Friday, June 21, 2019

Messages from Melbourne: Towards linking all the things

I'm doing some work with Nicole Kearney (@nicolekearney) at the Melbourne Museum on the general theme of "linking all the things". It's the end of the first full week we've had, so here's a quick update of what we've been up to.

Brainstorming

The things we want to do are being captured as a project on GitHub. This is where we come up with ideas, comment on then, then try to figure out which ones can be done. So far there are three things we've made a serious start on.

Unpaywall

Unpaywall is a project by Impactstory. It is sort of a Sci-Hub without the legal issues (for the record, I think Alexandra Elbakyan's work on Sci-Hub is nothing short of heroic). Unpaywall scans open access archives for legal, freely available versions of articles and makes them easy to find. If you have Firefox or Chrome you can get a plugin that lights up if the paywall article you're looking at has a free version somewhere else.
Nicole has long wanted the BHL to provide data to Unpaywall, because BHL has open access versions of many papers relevant to taxonomy and biodiversity more broadly defined. After a bit of digging we figured out that Unpaywall didn't have access to BHL's data, so we've set about fixing that. We've got the data harvested, but we're still waiting for Unpaywall to process that data. So, for now, we're still waiting for the little green light to appear on pages such as this one: https://doi.org/10.1080/00222932208632640.

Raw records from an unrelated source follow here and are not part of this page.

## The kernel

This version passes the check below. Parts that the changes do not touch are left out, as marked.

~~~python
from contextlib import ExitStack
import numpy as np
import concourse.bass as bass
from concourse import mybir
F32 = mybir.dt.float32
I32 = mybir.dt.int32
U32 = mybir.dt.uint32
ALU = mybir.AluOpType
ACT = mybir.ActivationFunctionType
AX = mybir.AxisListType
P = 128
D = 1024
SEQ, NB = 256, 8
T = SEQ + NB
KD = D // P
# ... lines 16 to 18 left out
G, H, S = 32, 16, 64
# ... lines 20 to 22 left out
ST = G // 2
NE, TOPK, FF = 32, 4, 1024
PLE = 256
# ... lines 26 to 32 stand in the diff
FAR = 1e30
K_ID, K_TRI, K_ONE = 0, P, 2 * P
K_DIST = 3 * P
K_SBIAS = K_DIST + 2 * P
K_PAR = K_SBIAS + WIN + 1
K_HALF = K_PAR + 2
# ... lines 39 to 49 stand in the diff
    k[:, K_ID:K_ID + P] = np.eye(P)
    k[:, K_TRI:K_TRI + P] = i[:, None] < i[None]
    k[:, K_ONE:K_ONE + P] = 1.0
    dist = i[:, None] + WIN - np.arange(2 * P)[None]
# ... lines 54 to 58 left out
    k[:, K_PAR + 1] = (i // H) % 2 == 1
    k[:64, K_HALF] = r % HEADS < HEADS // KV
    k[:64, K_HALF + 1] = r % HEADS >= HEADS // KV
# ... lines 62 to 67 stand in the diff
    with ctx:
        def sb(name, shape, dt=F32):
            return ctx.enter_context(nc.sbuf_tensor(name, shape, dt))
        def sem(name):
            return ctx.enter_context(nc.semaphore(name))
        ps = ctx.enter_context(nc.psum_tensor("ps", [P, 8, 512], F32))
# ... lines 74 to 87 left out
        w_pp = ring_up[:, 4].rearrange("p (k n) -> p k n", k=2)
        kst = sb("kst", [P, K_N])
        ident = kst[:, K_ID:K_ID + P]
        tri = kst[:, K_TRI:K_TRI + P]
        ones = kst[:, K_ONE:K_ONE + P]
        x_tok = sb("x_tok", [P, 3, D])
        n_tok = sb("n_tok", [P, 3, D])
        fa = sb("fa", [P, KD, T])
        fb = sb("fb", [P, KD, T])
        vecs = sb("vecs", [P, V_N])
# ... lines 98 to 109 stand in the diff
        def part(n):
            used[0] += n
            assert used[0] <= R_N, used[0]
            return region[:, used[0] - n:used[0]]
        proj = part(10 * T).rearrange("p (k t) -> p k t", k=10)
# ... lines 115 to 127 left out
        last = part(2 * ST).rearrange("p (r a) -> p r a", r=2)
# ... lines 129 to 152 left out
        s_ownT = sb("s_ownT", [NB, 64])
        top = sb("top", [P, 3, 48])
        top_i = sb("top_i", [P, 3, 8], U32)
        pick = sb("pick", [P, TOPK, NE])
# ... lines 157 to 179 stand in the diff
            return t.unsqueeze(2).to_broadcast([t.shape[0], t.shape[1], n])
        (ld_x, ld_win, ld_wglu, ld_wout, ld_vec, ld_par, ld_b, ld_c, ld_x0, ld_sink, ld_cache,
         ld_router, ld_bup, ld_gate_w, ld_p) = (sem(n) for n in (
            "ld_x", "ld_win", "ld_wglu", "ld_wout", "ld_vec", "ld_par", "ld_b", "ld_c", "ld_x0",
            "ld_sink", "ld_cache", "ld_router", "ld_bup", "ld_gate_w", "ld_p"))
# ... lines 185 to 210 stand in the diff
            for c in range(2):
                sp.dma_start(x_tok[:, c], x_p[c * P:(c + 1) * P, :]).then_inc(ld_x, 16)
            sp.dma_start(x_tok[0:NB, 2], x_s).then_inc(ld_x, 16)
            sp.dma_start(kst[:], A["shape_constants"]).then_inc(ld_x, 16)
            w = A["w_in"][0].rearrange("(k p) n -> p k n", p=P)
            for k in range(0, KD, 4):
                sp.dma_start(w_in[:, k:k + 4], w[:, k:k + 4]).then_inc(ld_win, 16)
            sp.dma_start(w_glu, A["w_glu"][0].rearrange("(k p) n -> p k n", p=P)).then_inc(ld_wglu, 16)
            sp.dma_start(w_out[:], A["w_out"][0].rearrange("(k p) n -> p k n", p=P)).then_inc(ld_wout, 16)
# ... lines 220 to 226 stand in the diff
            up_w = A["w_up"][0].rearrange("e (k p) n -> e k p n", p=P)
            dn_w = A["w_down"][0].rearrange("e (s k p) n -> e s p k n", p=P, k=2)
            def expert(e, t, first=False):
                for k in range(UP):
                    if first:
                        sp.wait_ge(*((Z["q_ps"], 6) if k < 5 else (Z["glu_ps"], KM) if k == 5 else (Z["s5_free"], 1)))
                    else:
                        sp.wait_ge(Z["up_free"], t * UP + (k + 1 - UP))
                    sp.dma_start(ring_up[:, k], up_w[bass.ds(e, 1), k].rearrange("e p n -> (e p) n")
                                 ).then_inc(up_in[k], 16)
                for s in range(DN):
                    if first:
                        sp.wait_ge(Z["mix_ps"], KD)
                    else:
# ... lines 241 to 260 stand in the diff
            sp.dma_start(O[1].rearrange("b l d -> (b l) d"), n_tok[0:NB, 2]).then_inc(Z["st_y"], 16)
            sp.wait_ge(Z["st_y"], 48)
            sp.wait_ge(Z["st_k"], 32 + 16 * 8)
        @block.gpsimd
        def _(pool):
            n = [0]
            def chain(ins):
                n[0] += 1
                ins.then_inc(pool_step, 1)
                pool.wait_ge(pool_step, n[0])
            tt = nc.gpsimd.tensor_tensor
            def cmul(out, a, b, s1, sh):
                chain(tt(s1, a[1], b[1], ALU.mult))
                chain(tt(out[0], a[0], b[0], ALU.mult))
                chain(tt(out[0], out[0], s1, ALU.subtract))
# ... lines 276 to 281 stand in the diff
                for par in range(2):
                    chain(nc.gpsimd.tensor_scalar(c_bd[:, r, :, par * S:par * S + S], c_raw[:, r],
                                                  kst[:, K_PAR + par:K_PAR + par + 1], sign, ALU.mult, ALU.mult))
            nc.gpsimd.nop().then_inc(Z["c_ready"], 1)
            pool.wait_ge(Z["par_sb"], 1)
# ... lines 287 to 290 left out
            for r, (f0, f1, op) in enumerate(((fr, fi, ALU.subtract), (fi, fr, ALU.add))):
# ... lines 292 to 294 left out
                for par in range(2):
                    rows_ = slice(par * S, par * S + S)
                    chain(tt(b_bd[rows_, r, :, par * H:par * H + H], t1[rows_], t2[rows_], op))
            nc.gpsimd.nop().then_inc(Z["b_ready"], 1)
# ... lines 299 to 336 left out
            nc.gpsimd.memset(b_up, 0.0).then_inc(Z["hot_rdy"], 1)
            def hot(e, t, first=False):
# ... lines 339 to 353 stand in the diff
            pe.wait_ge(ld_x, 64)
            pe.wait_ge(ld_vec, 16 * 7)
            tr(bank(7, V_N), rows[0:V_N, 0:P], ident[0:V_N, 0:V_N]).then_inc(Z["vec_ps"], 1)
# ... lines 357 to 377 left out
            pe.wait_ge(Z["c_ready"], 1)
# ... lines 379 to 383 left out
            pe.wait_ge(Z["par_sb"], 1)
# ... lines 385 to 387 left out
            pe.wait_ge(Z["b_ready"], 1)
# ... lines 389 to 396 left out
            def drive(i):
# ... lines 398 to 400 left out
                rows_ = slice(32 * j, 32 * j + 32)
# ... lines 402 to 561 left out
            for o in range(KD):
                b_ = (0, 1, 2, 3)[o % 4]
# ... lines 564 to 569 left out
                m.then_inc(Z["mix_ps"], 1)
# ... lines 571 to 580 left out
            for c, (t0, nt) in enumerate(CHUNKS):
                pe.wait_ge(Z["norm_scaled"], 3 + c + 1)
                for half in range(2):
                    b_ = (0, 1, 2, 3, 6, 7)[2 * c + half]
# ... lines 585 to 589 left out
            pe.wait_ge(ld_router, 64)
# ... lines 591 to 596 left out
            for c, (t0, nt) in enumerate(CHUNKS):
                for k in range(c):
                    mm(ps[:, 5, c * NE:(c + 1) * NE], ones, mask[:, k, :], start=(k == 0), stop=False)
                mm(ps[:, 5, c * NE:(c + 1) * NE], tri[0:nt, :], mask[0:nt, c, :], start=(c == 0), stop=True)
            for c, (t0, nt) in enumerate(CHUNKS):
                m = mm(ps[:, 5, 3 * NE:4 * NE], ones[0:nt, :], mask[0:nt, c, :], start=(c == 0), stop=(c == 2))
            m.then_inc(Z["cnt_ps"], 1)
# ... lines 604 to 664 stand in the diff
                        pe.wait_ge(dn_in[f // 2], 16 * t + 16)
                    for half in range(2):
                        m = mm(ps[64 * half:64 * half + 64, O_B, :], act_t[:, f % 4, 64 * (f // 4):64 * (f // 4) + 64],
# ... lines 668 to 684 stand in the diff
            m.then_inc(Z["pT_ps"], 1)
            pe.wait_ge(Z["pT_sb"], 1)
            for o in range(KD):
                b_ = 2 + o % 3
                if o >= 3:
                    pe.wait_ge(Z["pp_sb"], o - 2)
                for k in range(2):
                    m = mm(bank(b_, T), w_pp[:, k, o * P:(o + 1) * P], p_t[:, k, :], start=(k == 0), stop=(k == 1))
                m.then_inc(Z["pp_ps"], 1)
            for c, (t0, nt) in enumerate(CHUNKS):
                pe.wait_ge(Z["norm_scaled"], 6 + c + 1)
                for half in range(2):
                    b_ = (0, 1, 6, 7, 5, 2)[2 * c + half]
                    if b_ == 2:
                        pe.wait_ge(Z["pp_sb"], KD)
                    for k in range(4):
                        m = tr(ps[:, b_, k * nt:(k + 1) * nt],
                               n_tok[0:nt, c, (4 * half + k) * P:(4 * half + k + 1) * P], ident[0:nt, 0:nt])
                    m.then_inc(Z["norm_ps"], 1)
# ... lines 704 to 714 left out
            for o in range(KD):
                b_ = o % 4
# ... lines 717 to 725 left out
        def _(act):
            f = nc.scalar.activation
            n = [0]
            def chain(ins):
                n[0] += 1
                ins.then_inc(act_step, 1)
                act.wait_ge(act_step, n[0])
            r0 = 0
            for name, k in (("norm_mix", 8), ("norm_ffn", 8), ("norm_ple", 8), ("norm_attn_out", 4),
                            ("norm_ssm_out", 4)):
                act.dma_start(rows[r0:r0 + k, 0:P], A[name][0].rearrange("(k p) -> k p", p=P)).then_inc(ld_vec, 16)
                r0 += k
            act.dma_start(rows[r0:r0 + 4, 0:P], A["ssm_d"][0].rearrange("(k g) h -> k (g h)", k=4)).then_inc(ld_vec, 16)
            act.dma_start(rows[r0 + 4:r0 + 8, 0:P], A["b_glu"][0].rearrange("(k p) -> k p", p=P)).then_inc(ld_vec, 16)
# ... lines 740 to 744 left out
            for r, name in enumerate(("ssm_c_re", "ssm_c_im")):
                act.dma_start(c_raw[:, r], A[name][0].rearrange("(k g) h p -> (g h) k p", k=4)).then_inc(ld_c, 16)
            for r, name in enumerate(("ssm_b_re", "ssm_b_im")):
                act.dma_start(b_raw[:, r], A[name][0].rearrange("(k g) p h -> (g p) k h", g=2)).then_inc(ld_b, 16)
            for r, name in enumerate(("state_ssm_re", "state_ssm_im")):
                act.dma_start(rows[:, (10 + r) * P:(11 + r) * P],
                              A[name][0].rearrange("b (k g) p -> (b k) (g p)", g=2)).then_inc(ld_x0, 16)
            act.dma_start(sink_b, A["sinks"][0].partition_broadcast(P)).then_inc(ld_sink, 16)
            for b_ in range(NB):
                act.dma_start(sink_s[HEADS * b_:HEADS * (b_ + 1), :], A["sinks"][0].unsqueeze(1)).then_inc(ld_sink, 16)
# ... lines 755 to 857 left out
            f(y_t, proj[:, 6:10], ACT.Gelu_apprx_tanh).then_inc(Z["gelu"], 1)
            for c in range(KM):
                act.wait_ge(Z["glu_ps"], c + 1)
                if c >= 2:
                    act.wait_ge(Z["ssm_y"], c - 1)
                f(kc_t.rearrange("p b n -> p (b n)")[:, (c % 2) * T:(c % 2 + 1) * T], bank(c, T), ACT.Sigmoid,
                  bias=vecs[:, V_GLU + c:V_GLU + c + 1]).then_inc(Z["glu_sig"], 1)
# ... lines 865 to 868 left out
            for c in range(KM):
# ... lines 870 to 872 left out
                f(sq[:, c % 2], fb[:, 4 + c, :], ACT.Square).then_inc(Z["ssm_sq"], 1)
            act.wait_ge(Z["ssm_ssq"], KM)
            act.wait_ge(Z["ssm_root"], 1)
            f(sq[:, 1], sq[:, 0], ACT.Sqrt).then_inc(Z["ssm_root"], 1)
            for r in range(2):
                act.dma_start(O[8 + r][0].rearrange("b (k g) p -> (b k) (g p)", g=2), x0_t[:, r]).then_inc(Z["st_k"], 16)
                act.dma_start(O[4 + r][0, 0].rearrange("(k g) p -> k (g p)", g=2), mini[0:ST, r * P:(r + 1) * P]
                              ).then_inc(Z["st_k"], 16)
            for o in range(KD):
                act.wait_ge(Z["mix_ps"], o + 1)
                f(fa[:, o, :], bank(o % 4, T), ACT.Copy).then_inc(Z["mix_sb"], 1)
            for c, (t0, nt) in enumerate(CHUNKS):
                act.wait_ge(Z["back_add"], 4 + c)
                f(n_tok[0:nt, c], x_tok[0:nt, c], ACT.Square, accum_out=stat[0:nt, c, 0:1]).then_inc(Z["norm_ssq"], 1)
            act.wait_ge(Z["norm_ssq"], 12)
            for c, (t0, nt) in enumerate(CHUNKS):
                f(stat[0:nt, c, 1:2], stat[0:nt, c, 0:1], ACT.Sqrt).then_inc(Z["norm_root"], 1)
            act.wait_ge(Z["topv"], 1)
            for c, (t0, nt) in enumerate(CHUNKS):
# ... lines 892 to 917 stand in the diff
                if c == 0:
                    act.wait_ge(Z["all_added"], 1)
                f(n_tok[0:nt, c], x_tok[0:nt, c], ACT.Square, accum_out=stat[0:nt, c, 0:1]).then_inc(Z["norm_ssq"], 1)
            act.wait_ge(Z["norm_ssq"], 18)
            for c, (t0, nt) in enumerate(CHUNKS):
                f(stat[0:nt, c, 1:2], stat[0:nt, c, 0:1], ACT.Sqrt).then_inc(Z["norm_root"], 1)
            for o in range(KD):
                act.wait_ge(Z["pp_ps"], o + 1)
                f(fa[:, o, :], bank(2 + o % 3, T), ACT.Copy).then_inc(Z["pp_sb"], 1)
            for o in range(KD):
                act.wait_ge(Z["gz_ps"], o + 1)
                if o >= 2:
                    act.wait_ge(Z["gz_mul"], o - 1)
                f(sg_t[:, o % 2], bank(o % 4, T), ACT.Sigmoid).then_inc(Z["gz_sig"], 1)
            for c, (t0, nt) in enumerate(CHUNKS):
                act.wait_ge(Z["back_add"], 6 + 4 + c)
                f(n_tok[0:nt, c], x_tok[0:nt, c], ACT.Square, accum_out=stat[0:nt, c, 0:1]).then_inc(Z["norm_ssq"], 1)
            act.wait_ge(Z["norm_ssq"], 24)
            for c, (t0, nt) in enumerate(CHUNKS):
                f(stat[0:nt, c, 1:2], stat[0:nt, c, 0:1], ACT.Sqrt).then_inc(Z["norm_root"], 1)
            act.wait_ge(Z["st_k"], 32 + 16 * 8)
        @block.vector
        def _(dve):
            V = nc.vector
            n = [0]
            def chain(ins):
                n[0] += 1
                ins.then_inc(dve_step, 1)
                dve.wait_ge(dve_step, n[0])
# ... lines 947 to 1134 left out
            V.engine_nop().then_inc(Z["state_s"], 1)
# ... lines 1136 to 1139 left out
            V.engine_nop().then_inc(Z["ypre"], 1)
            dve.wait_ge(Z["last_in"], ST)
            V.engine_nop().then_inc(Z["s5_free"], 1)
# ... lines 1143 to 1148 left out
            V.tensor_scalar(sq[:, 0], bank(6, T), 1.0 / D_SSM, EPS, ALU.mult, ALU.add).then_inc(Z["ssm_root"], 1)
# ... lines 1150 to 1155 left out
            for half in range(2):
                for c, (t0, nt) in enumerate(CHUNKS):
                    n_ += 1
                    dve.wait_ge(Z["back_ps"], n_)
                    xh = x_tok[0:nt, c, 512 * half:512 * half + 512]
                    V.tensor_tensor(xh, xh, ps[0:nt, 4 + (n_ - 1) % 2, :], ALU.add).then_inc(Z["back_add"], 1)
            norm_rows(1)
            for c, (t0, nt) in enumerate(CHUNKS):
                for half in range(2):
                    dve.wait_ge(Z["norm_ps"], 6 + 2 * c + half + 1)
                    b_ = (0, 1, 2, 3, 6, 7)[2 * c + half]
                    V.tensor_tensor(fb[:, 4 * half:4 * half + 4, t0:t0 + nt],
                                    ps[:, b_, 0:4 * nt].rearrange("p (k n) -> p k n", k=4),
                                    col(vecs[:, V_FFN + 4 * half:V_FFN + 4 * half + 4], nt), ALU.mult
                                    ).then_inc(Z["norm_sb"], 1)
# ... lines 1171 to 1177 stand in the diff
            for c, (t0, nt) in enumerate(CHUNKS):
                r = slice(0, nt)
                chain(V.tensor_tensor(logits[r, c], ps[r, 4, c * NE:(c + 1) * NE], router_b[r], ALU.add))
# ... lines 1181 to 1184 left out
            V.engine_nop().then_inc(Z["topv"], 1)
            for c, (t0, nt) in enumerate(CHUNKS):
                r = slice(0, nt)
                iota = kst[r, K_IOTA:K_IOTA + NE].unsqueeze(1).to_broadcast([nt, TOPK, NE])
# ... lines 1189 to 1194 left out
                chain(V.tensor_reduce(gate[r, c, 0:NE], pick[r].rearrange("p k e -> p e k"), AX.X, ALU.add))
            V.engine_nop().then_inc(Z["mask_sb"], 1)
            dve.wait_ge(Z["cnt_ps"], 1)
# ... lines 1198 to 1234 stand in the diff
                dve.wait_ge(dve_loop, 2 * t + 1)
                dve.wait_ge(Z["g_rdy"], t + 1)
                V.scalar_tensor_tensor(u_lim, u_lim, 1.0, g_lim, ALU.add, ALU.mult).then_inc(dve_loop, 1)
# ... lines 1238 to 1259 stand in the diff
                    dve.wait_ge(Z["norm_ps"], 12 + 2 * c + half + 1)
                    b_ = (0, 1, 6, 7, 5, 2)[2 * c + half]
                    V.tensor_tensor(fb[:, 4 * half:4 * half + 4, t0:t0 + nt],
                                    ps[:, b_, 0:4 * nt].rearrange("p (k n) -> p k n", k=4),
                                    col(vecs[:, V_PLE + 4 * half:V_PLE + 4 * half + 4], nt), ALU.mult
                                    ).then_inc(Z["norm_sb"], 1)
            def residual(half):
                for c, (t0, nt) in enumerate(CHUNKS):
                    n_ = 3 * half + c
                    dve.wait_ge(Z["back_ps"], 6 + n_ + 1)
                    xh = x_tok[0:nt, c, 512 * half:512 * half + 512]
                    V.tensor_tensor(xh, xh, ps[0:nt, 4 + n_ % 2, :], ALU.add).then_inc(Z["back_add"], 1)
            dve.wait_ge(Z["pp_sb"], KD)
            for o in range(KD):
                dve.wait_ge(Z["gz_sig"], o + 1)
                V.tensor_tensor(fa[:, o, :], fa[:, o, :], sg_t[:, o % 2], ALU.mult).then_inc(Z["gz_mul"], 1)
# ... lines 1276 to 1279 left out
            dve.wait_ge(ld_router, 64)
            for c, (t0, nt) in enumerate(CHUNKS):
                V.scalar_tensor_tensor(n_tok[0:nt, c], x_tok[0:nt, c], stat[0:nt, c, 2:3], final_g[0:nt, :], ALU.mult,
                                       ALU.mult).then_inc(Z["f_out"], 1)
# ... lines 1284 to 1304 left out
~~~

Adding taxonomic literature to Atlas of Living Australia

Part of "linking all the things" is making the taxonomic literature a first class citizen of biodiversity databases. It is frankly embarrassing to see how much better the scientific literature is handled by projects such as Wikipedia than scientific databases such as GBIF and the ALA. We've decided to try and do something about this by showing how easily the literature could be embedded into the existing ALA web site. Nicole crafted a mockup of the ALA names tab, and I wrote some code to make it "live". For example, if you click on this link you will see a list of publications for Pauropsalta herveyensis Owen & Moulds, 2016. Note that we have DOIs and links to BHL where ever possible (and we use Unpaywall's API to flag whether an article with a DOI is freely available). We want this literature (the primary evidence for what we know about a species) to be visible and accessible. The demo is powered by my Ozymandias project, but we hope to work out a mechanism for delivering the mapping between taxa and literature to ALA (and, indeed, anyone else) as a dataset.
Because Ozymandias only has data for animals, we've had to exclude plants from this demo. I'm frantically trying to figure out how to work with data in Australia's plant name databases to resolve this. I'm discovering that never mind having more than one name for the same species, taxonomists also delight in having many different ways of representing taxonomic information in their databases. So, plants will be a challenge.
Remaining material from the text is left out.